[Data to process — start]
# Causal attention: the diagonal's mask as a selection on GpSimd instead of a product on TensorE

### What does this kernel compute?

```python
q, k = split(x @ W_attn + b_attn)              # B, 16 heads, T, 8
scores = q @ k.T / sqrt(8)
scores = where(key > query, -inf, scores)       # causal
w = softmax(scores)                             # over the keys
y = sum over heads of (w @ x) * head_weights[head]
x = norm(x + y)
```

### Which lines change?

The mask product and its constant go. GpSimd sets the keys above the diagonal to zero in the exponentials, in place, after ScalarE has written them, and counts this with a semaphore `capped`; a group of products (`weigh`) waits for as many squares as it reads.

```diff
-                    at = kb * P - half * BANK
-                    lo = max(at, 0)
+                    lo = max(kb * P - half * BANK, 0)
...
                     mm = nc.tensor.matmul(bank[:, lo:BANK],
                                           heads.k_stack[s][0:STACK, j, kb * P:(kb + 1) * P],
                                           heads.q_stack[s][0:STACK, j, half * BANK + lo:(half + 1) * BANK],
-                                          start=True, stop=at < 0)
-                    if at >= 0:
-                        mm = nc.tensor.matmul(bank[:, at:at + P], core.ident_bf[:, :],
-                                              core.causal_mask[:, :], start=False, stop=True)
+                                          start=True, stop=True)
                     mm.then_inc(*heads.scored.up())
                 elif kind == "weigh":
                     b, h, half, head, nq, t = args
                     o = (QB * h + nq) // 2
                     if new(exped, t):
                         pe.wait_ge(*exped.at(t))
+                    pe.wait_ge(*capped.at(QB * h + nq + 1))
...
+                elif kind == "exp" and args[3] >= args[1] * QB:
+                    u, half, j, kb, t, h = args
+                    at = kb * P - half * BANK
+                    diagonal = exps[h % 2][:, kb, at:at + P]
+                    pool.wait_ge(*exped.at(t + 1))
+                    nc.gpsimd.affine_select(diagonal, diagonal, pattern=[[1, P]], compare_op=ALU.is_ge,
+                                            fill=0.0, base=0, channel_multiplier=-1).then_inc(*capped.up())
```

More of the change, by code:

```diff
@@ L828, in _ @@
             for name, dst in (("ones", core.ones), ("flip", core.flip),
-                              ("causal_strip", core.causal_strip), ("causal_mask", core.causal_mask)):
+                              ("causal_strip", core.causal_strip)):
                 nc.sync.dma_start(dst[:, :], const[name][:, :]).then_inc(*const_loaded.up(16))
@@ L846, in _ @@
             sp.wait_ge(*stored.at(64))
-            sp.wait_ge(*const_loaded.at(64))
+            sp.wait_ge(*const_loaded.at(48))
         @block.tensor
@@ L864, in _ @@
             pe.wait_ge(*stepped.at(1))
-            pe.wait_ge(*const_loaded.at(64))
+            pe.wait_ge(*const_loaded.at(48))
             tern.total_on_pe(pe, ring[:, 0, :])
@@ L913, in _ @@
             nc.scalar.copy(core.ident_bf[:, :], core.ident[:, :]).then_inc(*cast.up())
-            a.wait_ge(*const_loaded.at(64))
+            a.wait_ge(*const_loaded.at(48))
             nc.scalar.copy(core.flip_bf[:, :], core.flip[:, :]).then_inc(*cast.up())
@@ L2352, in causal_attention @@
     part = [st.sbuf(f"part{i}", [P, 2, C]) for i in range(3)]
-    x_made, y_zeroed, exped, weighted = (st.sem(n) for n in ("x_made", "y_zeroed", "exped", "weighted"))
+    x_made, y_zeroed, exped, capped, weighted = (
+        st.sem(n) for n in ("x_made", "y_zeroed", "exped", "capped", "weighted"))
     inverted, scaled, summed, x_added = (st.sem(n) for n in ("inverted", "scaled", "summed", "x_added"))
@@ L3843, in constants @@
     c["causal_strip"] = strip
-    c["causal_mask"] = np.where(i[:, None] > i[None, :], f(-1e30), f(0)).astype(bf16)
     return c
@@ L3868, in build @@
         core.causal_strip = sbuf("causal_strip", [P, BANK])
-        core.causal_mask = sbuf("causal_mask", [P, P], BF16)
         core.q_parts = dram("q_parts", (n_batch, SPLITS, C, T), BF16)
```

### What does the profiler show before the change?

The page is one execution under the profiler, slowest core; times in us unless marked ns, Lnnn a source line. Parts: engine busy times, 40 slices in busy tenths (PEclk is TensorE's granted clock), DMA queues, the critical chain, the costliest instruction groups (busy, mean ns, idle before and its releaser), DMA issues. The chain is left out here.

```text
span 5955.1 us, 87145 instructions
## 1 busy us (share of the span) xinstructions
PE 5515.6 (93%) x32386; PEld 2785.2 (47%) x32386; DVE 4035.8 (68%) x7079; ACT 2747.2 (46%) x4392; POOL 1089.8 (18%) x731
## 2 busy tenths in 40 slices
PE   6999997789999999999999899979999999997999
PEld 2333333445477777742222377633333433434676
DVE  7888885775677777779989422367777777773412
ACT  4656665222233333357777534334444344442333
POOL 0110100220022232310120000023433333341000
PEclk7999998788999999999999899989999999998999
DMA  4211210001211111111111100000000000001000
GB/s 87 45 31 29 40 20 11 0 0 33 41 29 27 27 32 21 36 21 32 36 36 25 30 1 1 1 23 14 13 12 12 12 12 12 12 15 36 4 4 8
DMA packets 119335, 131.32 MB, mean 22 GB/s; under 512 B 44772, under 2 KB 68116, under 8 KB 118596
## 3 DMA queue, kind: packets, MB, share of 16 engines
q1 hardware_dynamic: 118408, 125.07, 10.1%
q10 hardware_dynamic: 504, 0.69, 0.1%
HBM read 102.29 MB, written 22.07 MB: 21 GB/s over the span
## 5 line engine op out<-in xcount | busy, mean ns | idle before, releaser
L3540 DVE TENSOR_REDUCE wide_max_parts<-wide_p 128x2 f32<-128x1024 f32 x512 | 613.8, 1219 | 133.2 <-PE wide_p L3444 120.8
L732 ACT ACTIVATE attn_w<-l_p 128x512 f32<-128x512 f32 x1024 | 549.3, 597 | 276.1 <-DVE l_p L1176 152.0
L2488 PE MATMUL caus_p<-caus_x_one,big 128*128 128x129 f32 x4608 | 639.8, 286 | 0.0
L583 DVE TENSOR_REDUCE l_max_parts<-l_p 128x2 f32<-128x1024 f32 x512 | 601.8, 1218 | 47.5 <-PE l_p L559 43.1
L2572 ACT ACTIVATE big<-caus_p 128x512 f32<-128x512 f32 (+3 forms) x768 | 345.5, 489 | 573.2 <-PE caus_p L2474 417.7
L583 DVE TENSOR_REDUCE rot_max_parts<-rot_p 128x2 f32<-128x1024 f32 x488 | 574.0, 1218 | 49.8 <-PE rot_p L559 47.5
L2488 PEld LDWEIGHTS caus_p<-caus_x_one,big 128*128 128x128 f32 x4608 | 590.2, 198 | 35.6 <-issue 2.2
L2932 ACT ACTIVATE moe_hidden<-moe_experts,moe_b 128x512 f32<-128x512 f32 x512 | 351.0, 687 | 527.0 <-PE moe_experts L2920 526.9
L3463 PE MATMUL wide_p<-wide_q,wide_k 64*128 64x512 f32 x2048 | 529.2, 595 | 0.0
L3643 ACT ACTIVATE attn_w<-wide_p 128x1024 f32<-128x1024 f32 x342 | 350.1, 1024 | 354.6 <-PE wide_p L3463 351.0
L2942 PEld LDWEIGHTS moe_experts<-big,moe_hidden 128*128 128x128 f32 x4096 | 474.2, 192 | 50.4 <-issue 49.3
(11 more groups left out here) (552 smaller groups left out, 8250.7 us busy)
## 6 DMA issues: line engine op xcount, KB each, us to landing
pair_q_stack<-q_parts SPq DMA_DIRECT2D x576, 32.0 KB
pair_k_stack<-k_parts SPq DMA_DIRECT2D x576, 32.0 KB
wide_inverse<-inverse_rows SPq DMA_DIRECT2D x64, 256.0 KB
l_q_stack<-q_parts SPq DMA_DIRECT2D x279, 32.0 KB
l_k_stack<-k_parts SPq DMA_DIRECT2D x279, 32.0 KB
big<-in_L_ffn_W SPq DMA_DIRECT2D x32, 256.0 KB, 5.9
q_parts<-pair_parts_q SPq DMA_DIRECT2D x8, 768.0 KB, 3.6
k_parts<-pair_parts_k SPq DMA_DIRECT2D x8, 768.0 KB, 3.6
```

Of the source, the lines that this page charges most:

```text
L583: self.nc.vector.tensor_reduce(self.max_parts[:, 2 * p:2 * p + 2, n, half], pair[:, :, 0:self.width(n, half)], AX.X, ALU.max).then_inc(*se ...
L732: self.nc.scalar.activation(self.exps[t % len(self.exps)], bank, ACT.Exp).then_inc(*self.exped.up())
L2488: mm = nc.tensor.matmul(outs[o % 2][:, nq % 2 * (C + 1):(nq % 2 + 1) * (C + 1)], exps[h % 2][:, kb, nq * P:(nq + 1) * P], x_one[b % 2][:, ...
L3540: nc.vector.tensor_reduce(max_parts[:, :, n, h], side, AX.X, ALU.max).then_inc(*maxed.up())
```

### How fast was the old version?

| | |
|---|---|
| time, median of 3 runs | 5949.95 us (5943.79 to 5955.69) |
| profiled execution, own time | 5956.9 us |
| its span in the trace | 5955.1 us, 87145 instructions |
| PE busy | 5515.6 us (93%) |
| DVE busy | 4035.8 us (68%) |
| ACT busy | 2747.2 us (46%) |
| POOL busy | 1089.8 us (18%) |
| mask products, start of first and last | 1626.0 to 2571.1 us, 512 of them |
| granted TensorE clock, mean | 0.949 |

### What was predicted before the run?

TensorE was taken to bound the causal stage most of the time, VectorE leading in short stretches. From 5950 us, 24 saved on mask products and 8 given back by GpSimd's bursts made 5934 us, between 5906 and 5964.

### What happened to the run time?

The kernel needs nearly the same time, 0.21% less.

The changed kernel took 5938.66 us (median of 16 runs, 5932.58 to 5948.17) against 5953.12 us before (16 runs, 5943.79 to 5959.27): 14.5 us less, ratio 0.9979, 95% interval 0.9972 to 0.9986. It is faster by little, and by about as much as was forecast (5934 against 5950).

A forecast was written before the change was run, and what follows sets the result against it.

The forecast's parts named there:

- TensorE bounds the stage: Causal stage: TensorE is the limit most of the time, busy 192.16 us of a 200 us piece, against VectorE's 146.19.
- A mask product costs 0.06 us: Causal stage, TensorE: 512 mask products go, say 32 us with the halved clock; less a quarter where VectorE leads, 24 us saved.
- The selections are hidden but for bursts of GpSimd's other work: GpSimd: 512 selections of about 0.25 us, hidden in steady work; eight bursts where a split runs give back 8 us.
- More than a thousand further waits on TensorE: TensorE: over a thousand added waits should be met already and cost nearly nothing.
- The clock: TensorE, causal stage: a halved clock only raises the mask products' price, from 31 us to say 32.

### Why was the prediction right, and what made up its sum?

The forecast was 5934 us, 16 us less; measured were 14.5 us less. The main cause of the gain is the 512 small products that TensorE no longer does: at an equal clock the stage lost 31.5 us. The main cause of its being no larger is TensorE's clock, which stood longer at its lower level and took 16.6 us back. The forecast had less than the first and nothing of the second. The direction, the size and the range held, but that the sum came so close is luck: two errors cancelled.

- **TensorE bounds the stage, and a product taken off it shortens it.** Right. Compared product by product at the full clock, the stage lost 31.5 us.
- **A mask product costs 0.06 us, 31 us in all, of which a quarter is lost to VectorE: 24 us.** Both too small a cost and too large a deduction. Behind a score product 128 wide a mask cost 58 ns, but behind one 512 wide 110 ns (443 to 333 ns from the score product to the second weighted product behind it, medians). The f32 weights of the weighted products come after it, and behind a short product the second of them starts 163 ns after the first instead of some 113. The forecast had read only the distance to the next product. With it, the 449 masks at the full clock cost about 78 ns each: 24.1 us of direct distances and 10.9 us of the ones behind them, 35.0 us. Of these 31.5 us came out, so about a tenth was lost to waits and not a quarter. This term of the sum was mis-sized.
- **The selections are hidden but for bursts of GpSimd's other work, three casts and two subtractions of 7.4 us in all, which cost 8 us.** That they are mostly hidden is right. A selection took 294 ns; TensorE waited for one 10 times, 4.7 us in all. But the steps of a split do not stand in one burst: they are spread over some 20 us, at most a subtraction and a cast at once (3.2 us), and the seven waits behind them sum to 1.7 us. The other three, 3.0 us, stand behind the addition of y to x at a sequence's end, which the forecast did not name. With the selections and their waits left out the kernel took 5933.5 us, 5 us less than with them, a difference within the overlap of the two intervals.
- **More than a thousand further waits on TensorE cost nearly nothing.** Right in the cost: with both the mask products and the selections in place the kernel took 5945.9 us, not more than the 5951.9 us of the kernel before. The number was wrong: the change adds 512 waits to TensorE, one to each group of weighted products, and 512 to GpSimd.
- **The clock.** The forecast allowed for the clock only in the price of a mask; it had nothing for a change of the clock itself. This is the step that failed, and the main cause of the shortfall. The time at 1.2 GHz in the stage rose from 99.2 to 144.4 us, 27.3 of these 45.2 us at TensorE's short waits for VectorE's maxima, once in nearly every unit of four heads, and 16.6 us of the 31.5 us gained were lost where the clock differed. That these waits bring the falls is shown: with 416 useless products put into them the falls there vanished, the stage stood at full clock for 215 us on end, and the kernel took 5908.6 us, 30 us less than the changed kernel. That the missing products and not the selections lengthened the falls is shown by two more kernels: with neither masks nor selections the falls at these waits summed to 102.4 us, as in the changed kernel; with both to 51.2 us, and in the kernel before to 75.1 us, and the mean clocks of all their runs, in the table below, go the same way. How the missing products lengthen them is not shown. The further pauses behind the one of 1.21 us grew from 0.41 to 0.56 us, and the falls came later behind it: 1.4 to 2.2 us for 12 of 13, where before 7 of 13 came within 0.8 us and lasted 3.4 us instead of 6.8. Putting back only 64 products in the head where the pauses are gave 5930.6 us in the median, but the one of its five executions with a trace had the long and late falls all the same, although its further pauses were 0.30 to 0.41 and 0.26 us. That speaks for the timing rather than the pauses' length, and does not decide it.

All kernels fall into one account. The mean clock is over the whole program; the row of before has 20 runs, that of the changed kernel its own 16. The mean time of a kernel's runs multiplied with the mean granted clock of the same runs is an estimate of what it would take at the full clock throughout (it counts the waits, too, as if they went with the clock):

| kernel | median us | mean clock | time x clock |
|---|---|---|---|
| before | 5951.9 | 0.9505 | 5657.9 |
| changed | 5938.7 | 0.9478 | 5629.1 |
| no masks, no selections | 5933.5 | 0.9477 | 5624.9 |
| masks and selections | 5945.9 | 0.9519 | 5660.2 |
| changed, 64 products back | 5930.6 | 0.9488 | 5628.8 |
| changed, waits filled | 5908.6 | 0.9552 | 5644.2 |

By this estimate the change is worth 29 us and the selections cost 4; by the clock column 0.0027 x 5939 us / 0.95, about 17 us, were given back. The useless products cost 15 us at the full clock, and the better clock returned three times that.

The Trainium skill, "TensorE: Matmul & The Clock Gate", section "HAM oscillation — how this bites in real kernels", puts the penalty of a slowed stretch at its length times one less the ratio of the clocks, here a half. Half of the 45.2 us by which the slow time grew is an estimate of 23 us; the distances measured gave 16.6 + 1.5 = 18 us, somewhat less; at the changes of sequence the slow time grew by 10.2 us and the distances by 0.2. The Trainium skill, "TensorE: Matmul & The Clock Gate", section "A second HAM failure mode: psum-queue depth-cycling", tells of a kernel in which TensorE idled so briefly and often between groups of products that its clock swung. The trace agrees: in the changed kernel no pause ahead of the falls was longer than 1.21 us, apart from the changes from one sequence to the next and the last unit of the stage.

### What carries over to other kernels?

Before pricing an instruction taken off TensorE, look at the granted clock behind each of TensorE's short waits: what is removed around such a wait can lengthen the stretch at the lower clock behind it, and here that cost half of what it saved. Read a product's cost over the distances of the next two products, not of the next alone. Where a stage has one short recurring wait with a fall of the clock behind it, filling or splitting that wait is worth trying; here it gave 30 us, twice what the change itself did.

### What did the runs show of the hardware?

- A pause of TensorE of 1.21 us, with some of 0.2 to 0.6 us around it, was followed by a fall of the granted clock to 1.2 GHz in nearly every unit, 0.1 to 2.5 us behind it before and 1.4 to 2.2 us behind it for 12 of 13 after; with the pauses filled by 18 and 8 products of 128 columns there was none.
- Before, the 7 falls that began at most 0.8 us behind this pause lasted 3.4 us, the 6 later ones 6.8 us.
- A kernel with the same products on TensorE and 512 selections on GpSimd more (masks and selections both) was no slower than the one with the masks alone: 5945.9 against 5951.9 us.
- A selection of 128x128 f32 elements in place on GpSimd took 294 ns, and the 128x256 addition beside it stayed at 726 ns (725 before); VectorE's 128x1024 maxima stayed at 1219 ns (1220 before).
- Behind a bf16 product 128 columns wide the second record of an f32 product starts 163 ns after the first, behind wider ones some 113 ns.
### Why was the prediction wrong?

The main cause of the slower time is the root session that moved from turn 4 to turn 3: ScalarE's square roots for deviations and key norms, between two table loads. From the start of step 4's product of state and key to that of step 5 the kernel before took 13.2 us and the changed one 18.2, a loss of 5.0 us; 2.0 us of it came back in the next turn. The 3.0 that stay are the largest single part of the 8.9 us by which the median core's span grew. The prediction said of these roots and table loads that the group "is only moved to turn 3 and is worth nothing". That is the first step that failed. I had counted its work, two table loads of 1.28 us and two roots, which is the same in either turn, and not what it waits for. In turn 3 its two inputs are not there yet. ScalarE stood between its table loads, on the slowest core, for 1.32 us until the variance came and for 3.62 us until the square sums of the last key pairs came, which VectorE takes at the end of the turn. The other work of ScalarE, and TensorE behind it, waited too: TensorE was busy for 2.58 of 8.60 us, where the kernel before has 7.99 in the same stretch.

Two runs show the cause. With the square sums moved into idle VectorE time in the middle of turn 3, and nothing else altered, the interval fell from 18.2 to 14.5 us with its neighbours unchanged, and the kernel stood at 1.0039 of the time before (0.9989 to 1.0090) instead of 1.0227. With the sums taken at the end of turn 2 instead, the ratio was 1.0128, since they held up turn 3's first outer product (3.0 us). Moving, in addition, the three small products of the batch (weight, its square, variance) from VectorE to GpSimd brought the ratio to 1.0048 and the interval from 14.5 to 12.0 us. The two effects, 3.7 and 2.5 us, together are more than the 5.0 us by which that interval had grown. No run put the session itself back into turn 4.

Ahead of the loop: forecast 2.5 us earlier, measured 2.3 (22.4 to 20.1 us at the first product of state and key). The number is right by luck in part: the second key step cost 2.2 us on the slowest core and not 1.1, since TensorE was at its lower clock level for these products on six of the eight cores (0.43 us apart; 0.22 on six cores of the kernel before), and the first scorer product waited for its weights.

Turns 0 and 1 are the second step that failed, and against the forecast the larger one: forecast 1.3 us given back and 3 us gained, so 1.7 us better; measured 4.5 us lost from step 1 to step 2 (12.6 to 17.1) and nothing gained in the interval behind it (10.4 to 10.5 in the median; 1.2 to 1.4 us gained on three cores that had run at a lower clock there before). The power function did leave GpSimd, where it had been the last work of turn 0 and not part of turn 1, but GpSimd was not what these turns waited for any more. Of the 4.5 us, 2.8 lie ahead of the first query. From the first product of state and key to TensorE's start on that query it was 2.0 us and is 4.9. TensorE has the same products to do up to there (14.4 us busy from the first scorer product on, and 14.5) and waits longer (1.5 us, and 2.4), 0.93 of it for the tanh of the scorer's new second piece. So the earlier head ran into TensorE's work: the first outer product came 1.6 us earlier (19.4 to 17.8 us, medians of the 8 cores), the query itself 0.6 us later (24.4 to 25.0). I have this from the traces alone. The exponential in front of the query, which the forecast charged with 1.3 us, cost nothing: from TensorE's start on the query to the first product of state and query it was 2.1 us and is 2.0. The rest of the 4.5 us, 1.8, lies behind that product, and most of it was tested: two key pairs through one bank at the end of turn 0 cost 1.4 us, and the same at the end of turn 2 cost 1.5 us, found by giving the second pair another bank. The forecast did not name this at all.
[Data to process — finish]
§ **Problem**: Within the records above, how many lines include the word "saved"? State the number by itself.

§ **Task solution**: 3